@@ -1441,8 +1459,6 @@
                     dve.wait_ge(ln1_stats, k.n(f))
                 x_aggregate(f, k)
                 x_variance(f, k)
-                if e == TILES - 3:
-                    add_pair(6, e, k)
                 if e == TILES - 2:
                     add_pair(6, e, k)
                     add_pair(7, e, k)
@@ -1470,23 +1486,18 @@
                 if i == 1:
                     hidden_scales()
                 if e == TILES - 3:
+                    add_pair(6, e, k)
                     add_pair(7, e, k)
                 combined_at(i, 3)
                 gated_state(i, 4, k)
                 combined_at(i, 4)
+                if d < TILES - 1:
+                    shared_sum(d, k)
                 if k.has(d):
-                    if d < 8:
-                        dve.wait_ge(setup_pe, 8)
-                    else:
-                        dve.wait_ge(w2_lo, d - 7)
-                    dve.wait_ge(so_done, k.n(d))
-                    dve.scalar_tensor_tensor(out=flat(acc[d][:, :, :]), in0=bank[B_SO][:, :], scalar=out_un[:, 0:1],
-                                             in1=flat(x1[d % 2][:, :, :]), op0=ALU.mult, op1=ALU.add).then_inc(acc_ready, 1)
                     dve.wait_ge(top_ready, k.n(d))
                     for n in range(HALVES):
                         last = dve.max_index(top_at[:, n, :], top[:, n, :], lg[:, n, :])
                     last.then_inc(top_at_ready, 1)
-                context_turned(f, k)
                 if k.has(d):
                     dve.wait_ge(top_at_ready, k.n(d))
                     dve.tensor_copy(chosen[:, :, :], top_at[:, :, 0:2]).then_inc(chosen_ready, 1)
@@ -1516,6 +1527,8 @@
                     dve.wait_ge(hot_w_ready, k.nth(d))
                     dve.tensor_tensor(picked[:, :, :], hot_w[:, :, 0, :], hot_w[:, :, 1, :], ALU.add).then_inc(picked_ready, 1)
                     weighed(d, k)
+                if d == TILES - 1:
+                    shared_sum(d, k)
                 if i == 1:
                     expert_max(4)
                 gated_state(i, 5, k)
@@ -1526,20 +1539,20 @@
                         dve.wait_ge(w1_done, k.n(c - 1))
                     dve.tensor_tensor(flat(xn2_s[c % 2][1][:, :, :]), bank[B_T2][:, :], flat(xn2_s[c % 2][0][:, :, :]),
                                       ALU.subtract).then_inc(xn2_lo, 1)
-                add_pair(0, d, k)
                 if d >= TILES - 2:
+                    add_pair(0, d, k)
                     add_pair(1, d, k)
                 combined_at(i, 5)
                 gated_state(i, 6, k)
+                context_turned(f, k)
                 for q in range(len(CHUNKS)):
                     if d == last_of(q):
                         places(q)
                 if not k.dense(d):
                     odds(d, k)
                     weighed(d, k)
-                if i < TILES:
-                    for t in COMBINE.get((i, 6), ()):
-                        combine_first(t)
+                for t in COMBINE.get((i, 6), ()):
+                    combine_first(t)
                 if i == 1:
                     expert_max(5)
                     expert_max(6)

- - -

* Exercise instructions: Repeat the material above in full, exactly as it stands.

* Your response:
@@ -1441,8 +1459,6 @@
                     dve.wait_ge(ln1_stats, k.n(f))
                 x_aggregate(f, k)
                 x_variance(f, k)
-                if e == TILES - 3:
-                    add_pair(6, e, k)
                 if e == TILES - 2:
                     add_pair(6, e, k)
                     add_pair(7, e, k)
@@ -1470,23 +1486,18 @@
                 if i == 1:
                     hidden_scales()
                 if e == TILES - 3:
+                    add_pair(6, e, k)
                     add_pair(7, e, k)
                 combined_at(i, 3)
                 gated_state(i, 4, k)
                 combined_at(i, 4)
+                if d < TILES - 1:
+                    shared_sum(d, k)
                 if k.has(d):
-                    if d < 8:
-                        dve.wait_ge(setup_pe, 8)
-                    else:
-                        dve.wait_ge(w2_lo, d - 7)
-                    dve.wait_ge(so_done, k.n(d))
-                    dve.scalar_tensor_tensor(out=flat(acc[d][:, :, :]), in0=bank[B_SO][:, :], scalar=out_un[:, 0:1],
-                                             in1=flat(x1[d % 2][:, :, :]), op0=ALU.mult, op1=ALU.add).then_inc(acc_ready, 1)
                     dve.wait_ge(top_ready, k.n(d))
                     for n in range(HALVES):
                         last = dve.max_index(top_at[:, n, :], top[:, n, :], lg[:, n, :])
                     last.then_inc(top_at_ready, 1)
-                context_turned(f, k)
                 if k.has(d):
                     dve.wait_ge(top_at_ready, k.n(d))
                     dve.tensor_copy(chosen[:, :, :], top_at[:, :, 0:2]).then_inc(chosen_ready, 1)
@@ -1516,6 +1527,8 @@
                     dve.wait_ge(hot_w_ready, k.nth(d))
                     dve.tensor_tensor(picked[:, :, :], hot_w[:, :, 0, :], hot_w[:, :, 1, :], ALU.add).then_inc(picked_ready, 1)
                     weighed(d, k)
+                if d == TILES - 1:
+                    shared_sum(d, k)
                 if i == 1:
                     expert_max(4)
                 gated_state(i, 5, k)
@@ -1526,20 +1539,20 @@
                         dve.wait_ge(w1_done, k.n(c - 1))
                     dve.tensor_tensor(flat(xn2_s[c % 2][1][:, :, :]), bank[B_T2][:, :], flat(xn2_s[c % 2][0][:, :, :]),
                                       ALU.subtract).then_inc(xn2_lo, 1)
-                add_pair(0, d, k)
                 if d >= TILES - 2:
+                    add_pair(0, d, k)
                     add_pair(1, d, k)
                 combined_at(i, 5)
                 gated_state(i, 6, k)
+                context_turned(f, k)
                 for q in range(len(CHUNKS)):
                     if d == last_of(q):
                         places(q)
                 if not k.dense(d):
                     odds(d, k)
                     weighed(d, k)
-                if i < TILES:
-                    for t in COMBINE.get((i, 6), ()):
-                        combine_first(t)
+                for t in COMBINE.get((i, 6), ()):
+                    combine_first(t)
                 if i == 1:
                     expert_max(5)
                     expert_max(6)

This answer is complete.